Stored dataset items:

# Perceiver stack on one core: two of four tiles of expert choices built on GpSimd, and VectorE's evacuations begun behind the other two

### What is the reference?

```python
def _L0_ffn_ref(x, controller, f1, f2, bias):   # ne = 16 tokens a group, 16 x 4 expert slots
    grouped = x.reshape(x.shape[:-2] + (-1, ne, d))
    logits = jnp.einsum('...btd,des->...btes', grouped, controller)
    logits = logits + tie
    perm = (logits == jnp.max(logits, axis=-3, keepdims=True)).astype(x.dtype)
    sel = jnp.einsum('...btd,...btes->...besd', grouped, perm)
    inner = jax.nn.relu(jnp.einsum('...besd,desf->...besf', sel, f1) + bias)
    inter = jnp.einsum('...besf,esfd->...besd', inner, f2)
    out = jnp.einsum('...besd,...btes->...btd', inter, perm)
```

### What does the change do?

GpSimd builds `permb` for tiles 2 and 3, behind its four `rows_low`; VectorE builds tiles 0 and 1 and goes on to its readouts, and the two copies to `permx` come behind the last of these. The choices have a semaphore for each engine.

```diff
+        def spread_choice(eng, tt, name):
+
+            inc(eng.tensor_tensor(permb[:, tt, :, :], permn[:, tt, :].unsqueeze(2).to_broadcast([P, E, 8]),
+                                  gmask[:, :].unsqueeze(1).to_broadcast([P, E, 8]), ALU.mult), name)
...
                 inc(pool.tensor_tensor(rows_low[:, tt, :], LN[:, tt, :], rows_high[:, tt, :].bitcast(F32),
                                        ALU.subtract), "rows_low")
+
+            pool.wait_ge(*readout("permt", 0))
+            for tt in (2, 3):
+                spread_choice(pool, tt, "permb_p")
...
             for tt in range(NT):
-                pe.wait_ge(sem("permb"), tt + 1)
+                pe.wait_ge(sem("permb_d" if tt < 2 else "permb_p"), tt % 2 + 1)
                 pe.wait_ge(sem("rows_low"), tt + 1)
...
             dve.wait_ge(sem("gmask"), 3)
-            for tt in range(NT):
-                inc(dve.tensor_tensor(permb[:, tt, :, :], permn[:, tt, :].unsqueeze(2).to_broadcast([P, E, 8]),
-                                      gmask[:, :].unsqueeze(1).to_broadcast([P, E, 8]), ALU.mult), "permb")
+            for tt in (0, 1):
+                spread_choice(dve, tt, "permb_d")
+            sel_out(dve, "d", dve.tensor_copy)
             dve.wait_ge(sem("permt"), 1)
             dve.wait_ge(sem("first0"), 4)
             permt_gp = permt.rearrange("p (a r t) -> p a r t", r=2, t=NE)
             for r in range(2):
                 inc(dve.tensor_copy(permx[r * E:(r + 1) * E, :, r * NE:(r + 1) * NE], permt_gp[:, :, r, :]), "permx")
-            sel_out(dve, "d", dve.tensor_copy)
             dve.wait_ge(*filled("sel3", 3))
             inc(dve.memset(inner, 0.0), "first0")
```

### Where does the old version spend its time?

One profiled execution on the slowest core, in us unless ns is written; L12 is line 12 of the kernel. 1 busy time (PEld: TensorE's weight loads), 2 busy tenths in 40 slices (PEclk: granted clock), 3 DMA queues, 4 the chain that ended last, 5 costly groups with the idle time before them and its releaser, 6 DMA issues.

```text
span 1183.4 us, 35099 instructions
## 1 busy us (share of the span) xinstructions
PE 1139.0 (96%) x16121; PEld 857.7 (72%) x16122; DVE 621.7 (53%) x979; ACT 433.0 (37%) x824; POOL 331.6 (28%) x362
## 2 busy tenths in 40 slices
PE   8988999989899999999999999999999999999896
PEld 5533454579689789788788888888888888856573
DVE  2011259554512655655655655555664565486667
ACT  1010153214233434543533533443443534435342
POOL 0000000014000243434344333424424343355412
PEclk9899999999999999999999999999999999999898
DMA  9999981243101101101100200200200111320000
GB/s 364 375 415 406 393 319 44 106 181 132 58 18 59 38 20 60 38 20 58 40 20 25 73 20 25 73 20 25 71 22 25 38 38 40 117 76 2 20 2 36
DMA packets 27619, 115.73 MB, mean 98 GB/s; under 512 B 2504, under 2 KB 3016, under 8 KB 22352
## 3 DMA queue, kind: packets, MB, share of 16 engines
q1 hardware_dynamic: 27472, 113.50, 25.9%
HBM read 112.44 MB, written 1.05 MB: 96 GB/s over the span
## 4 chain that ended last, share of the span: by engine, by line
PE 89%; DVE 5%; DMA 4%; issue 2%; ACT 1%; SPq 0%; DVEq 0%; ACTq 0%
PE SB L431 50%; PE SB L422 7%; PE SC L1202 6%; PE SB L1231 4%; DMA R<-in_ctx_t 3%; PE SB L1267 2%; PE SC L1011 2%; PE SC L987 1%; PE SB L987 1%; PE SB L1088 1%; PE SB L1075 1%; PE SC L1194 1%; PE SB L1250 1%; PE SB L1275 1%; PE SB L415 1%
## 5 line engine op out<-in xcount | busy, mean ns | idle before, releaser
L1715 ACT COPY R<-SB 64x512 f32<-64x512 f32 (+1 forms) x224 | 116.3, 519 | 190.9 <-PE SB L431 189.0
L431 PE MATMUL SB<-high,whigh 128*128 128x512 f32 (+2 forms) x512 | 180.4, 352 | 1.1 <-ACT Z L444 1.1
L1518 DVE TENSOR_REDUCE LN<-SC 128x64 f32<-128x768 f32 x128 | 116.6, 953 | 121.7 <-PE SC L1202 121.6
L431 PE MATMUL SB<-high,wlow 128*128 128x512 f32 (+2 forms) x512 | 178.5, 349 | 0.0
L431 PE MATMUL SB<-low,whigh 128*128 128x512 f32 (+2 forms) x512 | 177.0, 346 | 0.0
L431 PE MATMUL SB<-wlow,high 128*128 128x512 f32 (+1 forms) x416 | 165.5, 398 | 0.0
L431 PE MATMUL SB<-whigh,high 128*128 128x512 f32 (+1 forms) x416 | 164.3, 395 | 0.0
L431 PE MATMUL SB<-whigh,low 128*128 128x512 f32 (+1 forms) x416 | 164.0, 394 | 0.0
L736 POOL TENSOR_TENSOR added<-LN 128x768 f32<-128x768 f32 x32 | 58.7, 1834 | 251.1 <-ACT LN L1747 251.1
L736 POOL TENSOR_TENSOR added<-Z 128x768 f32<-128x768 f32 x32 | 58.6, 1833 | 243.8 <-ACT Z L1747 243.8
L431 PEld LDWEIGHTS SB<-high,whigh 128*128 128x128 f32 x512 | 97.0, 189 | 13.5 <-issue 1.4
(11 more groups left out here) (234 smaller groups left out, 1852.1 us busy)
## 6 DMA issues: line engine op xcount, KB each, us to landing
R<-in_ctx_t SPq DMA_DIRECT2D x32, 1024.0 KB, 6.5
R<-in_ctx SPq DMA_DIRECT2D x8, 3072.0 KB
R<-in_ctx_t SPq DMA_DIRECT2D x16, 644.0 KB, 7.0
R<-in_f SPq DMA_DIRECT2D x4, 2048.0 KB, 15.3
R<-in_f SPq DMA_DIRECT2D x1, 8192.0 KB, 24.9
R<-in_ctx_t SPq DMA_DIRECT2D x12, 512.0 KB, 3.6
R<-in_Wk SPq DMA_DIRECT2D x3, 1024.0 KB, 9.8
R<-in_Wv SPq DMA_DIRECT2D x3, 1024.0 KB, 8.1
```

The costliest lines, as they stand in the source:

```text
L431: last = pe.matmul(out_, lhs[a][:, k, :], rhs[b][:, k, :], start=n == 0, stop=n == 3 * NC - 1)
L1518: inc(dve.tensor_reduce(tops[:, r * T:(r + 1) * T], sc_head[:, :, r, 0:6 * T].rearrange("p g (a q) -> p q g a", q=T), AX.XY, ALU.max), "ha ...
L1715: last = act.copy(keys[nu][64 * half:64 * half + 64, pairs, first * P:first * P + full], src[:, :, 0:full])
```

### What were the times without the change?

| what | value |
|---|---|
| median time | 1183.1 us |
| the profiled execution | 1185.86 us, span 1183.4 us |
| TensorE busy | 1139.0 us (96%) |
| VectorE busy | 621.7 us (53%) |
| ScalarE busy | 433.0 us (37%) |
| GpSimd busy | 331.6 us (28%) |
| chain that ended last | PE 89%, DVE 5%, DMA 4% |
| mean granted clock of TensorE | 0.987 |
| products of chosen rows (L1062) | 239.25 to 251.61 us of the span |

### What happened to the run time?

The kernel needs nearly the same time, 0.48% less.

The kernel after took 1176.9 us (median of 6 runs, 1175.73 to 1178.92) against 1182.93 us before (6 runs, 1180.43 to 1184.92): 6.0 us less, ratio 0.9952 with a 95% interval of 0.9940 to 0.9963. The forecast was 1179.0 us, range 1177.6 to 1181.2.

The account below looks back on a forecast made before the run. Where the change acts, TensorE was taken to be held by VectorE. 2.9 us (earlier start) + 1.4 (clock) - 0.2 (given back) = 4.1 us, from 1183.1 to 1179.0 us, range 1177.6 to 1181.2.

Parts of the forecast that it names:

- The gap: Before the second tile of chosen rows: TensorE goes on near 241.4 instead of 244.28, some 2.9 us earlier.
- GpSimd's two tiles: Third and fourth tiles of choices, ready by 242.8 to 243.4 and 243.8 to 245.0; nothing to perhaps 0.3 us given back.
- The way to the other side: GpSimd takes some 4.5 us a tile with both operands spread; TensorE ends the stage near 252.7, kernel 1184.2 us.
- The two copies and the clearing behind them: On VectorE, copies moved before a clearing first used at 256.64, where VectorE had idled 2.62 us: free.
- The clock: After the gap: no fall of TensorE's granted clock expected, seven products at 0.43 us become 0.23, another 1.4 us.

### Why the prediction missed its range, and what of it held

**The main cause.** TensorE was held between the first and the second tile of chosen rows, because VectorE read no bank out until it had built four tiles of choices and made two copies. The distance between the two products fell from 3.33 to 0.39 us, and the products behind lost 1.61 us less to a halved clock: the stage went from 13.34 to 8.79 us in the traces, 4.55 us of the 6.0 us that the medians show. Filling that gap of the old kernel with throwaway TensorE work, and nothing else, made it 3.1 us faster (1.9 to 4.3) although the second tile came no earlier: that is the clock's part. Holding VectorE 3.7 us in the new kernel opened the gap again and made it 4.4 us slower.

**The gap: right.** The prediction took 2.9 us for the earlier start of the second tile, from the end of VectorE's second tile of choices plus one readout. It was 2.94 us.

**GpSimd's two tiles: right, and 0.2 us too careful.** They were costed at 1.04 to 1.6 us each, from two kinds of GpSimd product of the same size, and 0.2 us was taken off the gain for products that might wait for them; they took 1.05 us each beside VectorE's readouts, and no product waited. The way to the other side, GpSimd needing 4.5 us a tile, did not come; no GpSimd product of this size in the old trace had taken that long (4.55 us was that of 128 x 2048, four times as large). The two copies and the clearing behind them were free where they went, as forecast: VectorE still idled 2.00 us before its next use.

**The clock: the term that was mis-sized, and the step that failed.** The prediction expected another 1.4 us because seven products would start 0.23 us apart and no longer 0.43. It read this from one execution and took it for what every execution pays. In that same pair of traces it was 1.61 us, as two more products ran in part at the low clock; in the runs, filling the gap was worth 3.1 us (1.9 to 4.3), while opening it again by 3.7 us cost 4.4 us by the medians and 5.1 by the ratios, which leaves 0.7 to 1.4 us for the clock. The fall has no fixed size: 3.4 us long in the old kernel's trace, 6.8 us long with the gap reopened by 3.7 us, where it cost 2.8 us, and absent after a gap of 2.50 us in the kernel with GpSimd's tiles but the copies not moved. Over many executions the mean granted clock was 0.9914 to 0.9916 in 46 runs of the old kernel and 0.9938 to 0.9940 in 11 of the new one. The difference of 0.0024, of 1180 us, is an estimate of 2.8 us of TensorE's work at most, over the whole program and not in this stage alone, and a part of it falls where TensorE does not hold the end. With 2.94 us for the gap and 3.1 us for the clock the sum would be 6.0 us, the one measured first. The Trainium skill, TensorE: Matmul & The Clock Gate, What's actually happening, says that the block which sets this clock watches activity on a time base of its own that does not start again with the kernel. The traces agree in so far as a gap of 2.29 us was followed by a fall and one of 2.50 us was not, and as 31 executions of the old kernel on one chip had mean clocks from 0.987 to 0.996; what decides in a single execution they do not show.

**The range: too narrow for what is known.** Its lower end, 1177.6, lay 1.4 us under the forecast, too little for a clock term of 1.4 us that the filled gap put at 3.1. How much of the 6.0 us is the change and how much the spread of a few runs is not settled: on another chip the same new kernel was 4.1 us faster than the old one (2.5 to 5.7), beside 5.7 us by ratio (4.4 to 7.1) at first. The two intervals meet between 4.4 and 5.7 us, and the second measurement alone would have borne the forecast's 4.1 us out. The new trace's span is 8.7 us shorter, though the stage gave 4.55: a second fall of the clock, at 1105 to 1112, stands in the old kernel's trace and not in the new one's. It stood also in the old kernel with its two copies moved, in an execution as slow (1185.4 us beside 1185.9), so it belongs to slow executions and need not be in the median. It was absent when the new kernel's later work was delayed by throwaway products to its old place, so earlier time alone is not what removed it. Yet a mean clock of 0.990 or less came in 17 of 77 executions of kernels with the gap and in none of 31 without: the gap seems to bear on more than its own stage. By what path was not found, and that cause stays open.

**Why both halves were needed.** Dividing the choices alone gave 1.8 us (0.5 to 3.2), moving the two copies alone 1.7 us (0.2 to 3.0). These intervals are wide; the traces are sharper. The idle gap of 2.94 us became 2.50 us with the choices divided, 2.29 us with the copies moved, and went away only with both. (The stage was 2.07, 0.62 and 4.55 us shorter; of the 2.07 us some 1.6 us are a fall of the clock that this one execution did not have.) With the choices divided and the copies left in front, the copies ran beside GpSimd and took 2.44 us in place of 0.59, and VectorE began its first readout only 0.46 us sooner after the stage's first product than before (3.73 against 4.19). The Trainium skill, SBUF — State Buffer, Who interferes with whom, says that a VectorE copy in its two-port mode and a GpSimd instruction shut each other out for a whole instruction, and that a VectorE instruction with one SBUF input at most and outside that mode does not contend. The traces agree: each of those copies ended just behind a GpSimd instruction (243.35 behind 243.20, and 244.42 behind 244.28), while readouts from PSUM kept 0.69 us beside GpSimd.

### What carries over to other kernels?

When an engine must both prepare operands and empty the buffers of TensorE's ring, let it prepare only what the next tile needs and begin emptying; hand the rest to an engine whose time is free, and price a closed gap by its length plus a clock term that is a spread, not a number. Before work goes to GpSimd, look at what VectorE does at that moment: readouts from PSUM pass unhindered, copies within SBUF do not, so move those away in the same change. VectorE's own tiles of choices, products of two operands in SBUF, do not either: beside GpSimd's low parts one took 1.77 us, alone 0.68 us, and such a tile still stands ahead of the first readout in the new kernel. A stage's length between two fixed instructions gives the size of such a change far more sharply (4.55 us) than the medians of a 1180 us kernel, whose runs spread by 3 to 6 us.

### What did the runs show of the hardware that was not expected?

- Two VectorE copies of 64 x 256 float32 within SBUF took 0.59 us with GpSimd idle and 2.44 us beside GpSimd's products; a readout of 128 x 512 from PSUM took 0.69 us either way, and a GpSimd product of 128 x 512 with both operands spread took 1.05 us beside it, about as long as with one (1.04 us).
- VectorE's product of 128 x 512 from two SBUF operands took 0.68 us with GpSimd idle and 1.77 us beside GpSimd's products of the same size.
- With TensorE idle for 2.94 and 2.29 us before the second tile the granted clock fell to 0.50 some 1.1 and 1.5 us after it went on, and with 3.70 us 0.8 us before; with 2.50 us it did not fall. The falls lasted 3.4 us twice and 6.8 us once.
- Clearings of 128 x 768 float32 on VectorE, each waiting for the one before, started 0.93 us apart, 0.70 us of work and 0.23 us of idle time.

BRIEF:
With the line holding "us beside GpSimd." as the first and the line holding "### What carries over to other kernels?" as the last, set down that range of the entries above exactly, and nothing else.

FINISHED EXERCISE:
**Why both halves were needed.** Dividing the choices alone gave 1.8 us (0.5 to 3.2), moving the two copies alone 1.7 us (0.2 to 3.0). These intervals are wide; the traces are sharper. The idle gap of 2.94 us became 2.50 us with the choices divided, 2.29 us with the copies moved, and went away only with both. (The stage was 2.07, 0.62 and 4.55 us shorter; of the 2.07 us some 1.6 us are a fall of the clock that this one execution did not have.) With the choices divided and the copies left in front, the copies ran beside GpSimd and took 2.44 us in place of 0.59, and VectorE began its first readout only 0.46 us sooner after the stage's first product than before (3.73 against 4.19). The Trainium skill, SBUF — State Buffer, Who interferes with whom, says that a VectorE copy in its two-port mode and a GpSimd instruction shut each other out for a whole instruction, and that a VectorE instruction with one SBUF input at most and outside that mode does not contend. The traces agree: each of those copies ended just behind a GpSimd instruction (243.35 behind 243.20, and 244.42 behind 244.28), while readouts from PSUM kept 0.69 us beside GpSimd.

### What carries over to other kernels?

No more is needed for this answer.